One of the dangers of using double-checked locking in J2SE 1.4 (and earlier versions) is that it will often appear to work: it is not easy to distinguish between a correct implementation of the technique and one that has subtle problems. Depending on the compiler, the interleaving of threads by the scheduler and the nature of other concurrent system activity, failures resulting from an incorrect implementation of double-checked locking may only occur intermittently. Reproducing the failures can be difficult.

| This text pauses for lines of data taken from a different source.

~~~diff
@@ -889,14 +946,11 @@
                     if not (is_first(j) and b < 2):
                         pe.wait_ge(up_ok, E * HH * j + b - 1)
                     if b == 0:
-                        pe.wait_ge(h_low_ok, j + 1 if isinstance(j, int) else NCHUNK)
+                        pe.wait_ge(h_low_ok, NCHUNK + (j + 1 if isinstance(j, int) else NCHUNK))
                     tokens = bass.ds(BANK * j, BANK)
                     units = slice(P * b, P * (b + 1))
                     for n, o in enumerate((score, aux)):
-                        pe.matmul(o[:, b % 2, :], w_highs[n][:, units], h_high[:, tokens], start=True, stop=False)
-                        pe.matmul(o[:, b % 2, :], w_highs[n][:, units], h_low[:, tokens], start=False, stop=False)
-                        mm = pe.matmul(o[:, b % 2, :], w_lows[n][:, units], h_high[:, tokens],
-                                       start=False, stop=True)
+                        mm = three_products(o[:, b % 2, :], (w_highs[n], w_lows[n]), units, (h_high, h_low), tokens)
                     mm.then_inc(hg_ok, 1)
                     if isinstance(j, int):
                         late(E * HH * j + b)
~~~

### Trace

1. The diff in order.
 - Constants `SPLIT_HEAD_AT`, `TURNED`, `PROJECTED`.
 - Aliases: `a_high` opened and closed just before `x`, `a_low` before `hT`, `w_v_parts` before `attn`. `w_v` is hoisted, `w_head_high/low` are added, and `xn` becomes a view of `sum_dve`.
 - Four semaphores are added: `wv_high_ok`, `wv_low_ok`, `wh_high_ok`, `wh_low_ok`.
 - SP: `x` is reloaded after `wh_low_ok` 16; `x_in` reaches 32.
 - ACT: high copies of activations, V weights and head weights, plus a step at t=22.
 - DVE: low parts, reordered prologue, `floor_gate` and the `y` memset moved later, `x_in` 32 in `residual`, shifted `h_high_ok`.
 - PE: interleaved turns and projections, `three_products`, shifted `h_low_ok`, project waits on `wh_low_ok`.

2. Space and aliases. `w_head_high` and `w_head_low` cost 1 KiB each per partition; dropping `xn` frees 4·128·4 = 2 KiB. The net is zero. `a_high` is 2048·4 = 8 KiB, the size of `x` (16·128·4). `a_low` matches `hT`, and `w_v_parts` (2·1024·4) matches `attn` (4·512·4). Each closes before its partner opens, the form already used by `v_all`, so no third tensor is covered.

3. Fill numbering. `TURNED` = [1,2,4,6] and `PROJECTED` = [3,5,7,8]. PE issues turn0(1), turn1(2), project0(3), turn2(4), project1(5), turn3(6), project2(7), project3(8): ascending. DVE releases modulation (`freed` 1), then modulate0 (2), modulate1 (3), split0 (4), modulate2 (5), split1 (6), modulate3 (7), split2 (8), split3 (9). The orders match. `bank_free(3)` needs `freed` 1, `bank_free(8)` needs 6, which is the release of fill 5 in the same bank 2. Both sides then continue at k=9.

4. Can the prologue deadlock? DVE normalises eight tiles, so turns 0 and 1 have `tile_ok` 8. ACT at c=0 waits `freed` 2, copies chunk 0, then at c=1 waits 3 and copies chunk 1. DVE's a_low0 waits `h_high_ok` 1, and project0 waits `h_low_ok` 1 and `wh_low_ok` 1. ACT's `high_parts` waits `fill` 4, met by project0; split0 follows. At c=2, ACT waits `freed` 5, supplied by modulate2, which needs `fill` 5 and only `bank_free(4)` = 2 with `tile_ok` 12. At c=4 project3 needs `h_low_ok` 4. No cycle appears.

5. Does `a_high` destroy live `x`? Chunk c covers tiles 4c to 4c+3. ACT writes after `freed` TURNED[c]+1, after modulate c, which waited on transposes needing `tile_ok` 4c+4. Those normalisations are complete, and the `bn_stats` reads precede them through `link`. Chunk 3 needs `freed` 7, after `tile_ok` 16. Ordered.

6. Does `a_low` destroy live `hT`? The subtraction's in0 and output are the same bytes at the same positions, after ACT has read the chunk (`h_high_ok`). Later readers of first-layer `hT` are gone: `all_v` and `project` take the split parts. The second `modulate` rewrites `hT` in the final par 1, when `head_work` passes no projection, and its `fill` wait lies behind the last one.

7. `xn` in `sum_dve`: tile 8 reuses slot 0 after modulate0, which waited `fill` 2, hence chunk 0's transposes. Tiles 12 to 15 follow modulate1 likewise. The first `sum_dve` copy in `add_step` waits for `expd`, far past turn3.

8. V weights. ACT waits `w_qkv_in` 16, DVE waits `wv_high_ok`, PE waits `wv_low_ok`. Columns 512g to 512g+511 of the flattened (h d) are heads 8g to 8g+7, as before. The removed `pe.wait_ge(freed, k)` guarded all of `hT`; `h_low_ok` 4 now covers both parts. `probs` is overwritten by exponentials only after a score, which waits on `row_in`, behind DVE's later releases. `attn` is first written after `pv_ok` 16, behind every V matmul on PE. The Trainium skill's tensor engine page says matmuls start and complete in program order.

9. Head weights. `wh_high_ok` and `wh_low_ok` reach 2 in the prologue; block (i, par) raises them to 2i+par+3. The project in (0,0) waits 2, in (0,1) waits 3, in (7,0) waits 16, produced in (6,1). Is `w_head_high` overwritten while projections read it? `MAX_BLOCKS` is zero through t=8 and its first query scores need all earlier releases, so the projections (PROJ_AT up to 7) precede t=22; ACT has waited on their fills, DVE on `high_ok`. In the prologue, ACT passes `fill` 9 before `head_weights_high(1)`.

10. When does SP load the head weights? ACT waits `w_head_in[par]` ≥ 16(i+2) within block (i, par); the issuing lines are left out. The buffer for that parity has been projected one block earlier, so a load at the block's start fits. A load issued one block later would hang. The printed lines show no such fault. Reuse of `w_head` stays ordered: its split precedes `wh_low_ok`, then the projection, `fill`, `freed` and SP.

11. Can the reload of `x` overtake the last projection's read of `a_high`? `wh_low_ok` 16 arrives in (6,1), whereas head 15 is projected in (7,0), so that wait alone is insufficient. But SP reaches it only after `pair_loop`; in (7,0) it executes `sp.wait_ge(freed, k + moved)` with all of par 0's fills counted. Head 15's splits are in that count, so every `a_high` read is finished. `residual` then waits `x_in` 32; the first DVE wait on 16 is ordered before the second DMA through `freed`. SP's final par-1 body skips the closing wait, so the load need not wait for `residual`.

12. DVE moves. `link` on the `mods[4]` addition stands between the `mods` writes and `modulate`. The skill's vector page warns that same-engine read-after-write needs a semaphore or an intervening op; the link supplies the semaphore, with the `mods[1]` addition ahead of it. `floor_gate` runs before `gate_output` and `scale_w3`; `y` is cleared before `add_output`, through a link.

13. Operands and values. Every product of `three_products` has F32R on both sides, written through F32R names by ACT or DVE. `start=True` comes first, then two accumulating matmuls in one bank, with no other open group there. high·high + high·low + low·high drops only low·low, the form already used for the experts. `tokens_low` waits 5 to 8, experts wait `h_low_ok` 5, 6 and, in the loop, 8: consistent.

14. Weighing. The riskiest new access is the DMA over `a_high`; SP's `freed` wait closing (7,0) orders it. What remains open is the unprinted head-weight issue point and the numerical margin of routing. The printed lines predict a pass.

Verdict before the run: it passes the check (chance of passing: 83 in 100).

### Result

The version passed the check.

As of J2SE 5.0, this problem has been fixed. The volatile keyword now ensures that multiple threads handle the singleton instance correctly. This new idiom is described in [4]:
// Works with acquire/release semantics for volatile
// Broken under Java 1.4 and earlier semantics for volatile
class Foo {
    private volatile Helper helper = null;
    public Helper getHelper() {
        Helper result = helper;
        if (result == null) {
            synchronized(this) {
                result = helper;
                if (result == null) {
                    helper = result = new Helper();
                }
            }
        }
        return result;
    }
 
    // other functions and members...
}

Note the usage of the local variable result which seems unnecessary. For some versions of the Java VM, it will make the code 25% faster and for others, it won't hurt.[5]
If the helper object is static (one per class loader), an alternative is the initialization on demand holder idiom [6] See Listing 16.6 on [7]
// Correct lazy initialization in Java 
@ThreadSafe
class Foo {
    private static class HelperHolder {
       public static Helper helper = new Helper();
    }
 
    public static Helper getHelper() {
        return HelperHolder.helper;
    }
}
This relies on the fact that inner classes are not loaded until they are referenced.
Semantics of final field in Java 5 can be employed to safely publish the helper object without using volatile:[8]
public class FinalWrapper<T> {
    public final T value;
    public FinalWrapper(T value) { 
        this.value = value; 
    }
}
 
public class Foo {
   private FinalWrapper<Helper> helperWrapper = null;
 
   public Helper getHelper() {
      FinalWrapper<Helper> wrapper = helperWrapper;
 
      if (wrapper == null) {
          synchronized(this) {
              if (helperWrapper == null) {
                  helperWrapper = new FinalWrapper<Helper>(new Helper());
              }
              wrapper = helperWrapper;
          }
      }
      return wrapper.value;
   }
}
The local variable wrapper is required for correctness. Performance of this implementation is not necessarily better than the volatile implementation.